Haar oudst bekende tempel dateert van -3000, en werd gevonden bij Al 'Ubaid bij Ur. Deze was gebouwd op een heilige plaats waar al eerder tempels waren gebouwd. Aan de ingang zitten twee bronzen leeuwen. Op een fries zijn duiven te zien, op een ander fries zijn koeien afgebeeld die worden gemolken door priesters, die de melk in stenen bekers gieten. Boven de deur is een adelaar met leeuwenhoofd te zien, geflankeerd door twee herten. Dit is een verwijzing naar haar herkomst als de Neolithische Vrouwe der dieren en Vogelgodin.
Haar ideogram was een omgekeerde U, een hoefijzervorm die de baarmoeder symboliseerde. De tempel speelde misschien een rol voor de bevalling, als een soort kraamplaats. Met de omgekeerde U werd ook een schaapskooi aangeduid. De Soemeriërs duidden met hetzelfde woord de baarmoeder, de schaapskooi, vulva, schoot en lendenen aan. De heilige kudde van Ninhursag werd geweid op het terrein van de tempel; de melk was een voedingsmiddel. Later werden de koningen met deze melk gevoed.
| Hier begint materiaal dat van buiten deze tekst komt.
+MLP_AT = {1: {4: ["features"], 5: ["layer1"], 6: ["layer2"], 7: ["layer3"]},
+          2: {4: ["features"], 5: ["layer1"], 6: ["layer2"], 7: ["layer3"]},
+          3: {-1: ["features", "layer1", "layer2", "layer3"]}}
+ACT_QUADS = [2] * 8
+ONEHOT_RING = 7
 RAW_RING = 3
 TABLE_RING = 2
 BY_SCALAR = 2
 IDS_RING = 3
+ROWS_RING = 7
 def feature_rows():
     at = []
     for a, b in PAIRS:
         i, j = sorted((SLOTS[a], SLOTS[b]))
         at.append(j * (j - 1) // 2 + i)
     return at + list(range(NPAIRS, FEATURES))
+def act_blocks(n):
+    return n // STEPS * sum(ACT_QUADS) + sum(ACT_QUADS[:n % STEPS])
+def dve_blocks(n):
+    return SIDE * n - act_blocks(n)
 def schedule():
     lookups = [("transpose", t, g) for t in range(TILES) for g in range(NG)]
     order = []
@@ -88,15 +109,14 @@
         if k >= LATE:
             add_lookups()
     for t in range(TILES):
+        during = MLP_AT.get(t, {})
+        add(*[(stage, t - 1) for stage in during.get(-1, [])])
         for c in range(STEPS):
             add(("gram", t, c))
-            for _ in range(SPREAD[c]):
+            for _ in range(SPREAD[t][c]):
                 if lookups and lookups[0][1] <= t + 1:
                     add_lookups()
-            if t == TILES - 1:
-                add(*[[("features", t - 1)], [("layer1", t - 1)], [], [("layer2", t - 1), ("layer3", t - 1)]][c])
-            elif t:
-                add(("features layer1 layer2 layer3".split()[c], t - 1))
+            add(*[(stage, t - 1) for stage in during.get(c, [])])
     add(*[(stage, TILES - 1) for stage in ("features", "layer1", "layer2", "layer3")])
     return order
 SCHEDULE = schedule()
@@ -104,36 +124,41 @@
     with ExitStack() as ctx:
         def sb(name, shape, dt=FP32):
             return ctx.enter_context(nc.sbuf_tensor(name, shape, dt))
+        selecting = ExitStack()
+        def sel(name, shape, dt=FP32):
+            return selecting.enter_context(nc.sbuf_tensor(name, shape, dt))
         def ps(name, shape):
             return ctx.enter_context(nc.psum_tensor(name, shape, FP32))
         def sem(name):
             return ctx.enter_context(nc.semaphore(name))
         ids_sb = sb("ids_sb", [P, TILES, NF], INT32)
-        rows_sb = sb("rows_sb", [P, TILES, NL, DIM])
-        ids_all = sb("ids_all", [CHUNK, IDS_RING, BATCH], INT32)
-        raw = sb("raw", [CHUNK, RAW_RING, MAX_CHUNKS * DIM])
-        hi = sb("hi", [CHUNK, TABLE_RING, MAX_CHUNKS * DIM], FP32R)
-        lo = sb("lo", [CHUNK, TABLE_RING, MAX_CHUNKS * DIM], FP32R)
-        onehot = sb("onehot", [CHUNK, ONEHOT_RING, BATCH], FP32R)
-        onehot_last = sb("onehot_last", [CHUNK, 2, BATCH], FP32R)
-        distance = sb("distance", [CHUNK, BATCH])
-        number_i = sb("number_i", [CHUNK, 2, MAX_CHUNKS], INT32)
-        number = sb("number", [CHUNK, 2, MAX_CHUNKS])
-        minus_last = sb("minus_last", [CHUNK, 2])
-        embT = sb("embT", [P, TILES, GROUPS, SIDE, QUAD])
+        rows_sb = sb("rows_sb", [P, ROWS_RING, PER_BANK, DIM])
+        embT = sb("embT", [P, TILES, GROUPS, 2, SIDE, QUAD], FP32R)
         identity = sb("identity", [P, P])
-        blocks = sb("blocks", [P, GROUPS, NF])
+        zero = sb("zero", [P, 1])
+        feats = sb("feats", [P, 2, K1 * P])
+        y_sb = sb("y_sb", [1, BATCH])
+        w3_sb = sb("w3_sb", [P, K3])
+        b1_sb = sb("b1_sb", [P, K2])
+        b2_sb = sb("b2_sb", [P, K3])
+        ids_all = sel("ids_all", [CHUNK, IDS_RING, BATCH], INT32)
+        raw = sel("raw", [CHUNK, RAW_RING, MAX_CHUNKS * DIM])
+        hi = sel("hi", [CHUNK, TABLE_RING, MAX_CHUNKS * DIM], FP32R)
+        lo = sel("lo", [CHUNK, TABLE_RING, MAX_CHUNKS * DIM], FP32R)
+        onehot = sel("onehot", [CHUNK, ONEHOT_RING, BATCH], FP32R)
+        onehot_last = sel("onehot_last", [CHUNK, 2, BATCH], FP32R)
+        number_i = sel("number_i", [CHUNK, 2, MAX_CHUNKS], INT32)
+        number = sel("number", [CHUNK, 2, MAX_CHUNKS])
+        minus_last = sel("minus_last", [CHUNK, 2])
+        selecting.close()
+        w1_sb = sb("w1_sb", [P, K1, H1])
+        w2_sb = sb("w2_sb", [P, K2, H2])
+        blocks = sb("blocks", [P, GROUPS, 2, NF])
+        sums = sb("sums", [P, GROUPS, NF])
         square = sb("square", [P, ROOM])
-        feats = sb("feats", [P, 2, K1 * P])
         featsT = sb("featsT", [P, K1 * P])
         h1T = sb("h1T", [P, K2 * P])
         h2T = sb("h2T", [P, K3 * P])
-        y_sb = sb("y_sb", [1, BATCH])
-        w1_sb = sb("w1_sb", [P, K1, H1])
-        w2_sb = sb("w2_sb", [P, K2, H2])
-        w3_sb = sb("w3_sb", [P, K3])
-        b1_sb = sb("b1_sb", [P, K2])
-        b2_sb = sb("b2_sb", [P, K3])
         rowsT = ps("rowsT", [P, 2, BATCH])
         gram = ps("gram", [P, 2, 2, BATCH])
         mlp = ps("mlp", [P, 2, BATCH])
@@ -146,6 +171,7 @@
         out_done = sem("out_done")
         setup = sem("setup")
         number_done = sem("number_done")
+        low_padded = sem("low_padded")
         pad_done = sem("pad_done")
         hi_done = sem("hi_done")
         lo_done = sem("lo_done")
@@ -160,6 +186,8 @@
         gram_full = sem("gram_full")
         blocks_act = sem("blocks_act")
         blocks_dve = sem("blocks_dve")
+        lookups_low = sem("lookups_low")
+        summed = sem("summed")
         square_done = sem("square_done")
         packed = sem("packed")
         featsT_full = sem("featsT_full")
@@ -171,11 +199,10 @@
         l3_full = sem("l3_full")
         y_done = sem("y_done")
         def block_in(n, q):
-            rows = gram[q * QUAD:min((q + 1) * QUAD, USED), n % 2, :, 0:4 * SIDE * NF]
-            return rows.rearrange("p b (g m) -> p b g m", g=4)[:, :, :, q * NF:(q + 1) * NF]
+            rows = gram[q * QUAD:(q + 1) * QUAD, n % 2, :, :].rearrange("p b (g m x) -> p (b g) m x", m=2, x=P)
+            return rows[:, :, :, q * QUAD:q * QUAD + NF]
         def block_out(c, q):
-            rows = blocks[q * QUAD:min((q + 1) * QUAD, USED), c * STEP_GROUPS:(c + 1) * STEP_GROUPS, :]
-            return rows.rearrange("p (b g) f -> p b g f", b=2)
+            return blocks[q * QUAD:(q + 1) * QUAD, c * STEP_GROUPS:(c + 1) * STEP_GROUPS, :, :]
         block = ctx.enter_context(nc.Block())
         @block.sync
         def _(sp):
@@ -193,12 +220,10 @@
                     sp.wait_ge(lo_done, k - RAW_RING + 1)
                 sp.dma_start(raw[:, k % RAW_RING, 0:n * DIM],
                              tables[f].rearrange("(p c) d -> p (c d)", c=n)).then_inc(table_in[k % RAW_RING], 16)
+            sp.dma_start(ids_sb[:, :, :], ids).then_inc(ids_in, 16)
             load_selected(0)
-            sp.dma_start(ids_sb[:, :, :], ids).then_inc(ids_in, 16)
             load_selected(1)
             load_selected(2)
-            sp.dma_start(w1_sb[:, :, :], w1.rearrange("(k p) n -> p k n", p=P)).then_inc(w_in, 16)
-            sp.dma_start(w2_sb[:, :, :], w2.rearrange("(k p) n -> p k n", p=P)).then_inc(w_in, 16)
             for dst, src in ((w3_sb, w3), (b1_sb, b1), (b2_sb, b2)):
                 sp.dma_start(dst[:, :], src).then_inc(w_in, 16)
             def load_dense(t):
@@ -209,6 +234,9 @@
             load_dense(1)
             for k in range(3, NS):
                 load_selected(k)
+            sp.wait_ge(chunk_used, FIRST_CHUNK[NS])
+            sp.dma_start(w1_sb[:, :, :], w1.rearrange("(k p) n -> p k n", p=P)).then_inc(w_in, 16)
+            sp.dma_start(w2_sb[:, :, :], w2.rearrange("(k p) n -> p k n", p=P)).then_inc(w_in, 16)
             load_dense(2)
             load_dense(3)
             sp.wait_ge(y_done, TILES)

De aarde Ki was gehuwd met de hemel An, ook een kind van Nammu. Ze baarde bomen, rietstengels en planten. Via Ki is de overgang van het Neolithicum naar de Bronstijd waarneembaar.
Kisjar. Kishar. Mesopotamië: Akkadisch. Kishar en Anshar waren de kinderen van Lachmoe en Lachamoe, het eerste wat Tiamat en Apzu voortbrachten. Het ontstaan van Lachmoe en Lachamoe betekende het einde van de oerchaos. Ze worden soms ook opgevat als golven, of eerste rimpeling in het oerwater. Met de komst van Kisjar en Ansjar kreeg de wereld vorm. Hun namen worden wel vertaald als resp. 'horizon van de aarde' en 'horizon van de hemel'. Hun kinderen waren Anoe, de hemel, en Ea, de aardgod. Kisjar en Ansjar waren misschien een herinnering aan de eerste kinderen van de Soemerische oerzee Nammu, Ki (aarde of berg) en An (hemel). Ansjar werd in het latere Assyrische rijk gelijkgesteld aan Assur, de naamgevende god van Assyrië.
Klymene. 'Beroemde macht'. Dochter van de zon Helios. Haar broer was Phaëton, haar zuster Prote. Haar moeder was Rhode ('als een roos'). Hun namen worden echter veelvuldig verwisseld. Ze werd ook een Oceanide genoemd.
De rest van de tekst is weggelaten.